M.Sc Thesis


M.Sc StudentZilber Erez
SubjectTPT-RAID: a High Performance Box-Fault Tolerant Storage
System
DepartmentDepartment of Electrical and Computer Engineering
Supervisor ASSOCIATE PROFESSOR Yitzhak Birk


Abstract

Storage devices are inexpensive. Reliable storage systems, however, remain expensive, and even they are susceptible to a box-level failure, rendering an entire ECC group unavailable. One solution is a multi-box raid, wherein each error-correction group uses at most one block from each storage box. We introduce TPT-RAID, a highly available, scalable yet simple multi-box RAID. TPT-RAID extends the idea of an out-of-band SAN controller into the RAID: data is sent directly between hosts and targets and between targets, and the RAID controller supervises ECC calculation performed by the targets. This prevents a communication bottleneck in the controller and improves performance dramatically while retaining the simplicity of centralized control.
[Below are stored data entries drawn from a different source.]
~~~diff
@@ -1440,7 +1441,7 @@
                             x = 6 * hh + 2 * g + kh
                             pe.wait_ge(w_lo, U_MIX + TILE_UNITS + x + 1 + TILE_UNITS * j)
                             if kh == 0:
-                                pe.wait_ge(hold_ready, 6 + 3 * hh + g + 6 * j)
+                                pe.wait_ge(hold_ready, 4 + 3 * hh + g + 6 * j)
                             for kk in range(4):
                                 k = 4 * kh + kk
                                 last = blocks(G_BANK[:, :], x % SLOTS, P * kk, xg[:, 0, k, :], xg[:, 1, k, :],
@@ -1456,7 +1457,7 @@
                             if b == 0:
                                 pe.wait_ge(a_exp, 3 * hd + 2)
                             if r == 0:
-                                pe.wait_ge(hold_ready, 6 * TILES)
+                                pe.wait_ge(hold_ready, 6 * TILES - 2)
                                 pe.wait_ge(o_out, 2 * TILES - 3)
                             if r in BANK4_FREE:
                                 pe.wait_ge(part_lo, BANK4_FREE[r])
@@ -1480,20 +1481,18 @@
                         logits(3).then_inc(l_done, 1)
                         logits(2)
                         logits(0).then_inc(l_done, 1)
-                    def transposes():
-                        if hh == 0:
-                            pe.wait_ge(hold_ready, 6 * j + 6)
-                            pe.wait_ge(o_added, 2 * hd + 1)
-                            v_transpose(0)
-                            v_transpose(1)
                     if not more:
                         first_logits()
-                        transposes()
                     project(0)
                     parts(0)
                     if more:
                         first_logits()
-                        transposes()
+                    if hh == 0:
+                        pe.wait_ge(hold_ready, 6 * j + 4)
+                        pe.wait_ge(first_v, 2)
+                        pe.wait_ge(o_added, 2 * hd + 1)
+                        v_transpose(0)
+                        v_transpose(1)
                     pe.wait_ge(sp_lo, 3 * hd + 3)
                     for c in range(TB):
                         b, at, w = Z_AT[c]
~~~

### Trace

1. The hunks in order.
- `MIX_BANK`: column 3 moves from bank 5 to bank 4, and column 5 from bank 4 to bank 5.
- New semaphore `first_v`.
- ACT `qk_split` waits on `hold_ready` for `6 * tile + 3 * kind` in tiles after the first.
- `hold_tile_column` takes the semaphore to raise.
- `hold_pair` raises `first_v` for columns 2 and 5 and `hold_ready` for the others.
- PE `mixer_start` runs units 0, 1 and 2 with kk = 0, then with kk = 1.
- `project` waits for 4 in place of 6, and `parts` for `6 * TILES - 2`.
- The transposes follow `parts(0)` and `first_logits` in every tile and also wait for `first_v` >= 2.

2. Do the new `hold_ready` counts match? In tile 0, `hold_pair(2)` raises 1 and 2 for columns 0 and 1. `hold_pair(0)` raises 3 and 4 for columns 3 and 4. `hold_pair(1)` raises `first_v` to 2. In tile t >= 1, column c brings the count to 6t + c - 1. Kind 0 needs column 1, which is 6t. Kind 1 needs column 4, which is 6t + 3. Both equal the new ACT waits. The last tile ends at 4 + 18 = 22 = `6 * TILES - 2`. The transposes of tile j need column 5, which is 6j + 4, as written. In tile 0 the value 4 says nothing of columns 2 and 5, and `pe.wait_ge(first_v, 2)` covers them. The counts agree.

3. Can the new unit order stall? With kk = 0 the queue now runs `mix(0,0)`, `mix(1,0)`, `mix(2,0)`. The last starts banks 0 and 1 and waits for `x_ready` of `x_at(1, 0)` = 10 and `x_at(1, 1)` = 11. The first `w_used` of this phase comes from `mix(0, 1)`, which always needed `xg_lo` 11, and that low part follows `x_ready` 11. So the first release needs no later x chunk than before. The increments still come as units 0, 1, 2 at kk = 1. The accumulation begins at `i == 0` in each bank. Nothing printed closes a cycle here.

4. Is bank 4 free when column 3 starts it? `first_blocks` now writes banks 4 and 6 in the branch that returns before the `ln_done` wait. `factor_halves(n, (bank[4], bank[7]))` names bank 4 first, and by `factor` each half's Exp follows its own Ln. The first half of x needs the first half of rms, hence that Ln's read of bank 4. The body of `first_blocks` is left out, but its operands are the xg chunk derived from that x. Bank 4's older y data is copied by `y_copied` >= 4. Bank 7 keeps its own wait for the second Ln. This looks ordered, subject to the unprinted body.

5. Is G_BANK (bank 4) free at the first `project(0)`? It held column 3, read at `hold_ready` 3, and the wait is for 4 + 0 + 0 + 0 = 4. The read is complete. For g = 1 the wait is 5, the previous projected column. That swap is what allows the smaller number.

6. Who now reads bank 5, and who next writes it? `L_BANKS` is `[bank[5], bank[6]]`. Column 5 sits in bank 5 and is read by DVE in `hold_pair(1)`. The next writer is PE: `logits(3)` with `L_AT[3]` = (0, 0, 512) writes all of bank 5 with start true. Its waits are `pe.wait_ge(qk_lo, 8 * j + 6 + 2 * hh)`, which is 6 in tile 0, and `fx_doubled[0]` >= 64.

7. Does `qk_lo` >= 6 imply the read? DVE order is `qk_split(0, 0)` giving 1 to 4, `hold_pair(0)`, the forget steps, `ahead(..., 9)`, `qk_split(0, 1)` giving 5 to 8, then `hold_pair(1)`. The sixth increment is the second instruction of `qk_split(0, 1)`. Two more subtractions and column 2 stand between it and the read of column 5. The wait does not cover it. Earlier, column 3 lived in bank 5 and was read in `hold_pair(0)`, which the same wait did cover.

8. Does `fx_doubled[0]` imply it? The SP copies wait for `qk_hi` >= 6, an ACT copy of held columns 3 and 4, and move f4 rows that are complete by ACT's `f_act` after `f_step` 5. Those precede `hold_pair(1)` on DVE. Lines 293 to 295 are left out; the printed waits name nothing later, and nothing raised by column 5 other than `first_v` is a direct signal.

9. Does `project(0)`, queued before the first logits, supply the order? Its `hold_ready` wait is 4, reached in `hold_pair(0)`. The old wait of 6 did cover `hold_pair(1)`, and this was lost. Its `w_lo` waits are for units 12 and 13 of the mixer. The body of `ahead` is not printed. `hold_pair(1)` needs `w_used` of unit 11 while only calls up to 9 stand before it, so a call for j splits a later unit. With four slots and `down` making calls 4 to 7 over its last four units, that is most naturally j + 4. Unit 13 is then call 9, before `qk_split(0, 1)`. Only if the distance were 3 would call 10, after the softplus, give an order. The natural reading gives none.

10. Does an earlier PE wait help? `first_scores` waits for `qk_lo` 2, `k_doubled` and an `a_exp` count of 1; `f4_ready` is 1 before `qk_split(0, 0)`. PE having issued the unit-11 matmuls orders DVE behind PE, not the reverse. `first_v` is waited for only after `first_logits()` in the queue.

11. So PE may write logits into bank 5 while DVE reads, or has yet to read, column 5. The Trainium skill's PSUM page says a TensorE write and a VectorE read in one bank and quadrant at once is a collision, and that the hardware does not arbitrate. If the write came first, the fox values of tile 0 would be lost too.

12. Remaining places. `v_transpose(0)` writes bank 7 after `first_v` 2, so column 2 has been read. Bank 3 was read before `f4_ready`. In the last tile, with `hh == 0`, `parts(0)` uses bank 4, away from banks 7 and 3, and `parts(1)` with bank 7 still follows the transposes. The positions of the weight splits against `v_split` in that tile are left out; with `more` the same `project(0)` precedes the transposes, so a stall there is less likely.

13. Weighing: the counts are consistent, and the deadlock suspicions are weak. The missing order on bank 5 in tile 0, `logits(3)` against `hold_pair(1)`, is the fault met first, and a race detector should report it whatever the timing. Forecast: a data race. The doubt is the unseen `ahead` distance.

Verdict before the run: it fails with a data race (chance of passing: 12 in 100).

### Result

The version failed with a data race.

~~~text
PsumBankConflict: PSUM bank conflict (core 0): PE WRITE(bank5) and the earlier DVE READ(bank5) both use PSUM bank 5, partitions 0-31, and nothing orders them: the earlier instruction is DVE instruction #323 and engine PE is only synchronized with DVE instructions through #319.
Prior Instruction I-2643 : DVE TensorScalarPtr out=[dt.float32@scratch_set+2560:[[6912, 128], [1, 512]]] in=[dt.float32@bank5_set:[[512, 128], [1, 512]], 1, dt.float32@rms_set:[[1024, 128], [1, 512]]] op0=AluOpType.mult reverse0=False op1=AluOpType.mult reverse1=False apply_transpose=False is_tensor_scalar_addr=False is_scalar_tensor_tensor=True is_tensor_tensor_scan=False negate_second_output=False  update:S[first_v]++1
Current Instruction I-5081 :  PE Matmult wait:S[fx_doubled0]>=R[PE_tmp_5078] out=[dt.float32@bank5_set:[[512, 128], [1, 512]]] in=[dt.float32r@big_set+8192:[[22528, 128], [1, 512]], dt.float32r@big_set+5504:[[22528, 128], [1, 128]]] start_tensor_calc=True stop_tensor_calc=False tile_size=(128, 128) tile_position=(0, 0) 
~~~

TPT-RAID moreover conforms to a conventional switched network architecture, whereas an in-band RAID controller would either constitute a communication bottleneck or would have to be constructed as a full-fledged router. TPT-RAID can be implemented as a software extension to a SAN controller without hardware changes. This and TPT-RAID 's scalability are demonstrated by our TPT-RAID prototype that uses InfiniBand, an emerging very high speed interconnect with RDMA capability. We prove the correctness and completeness of TPT-RAID. Finally, we describe the required protocol extensions.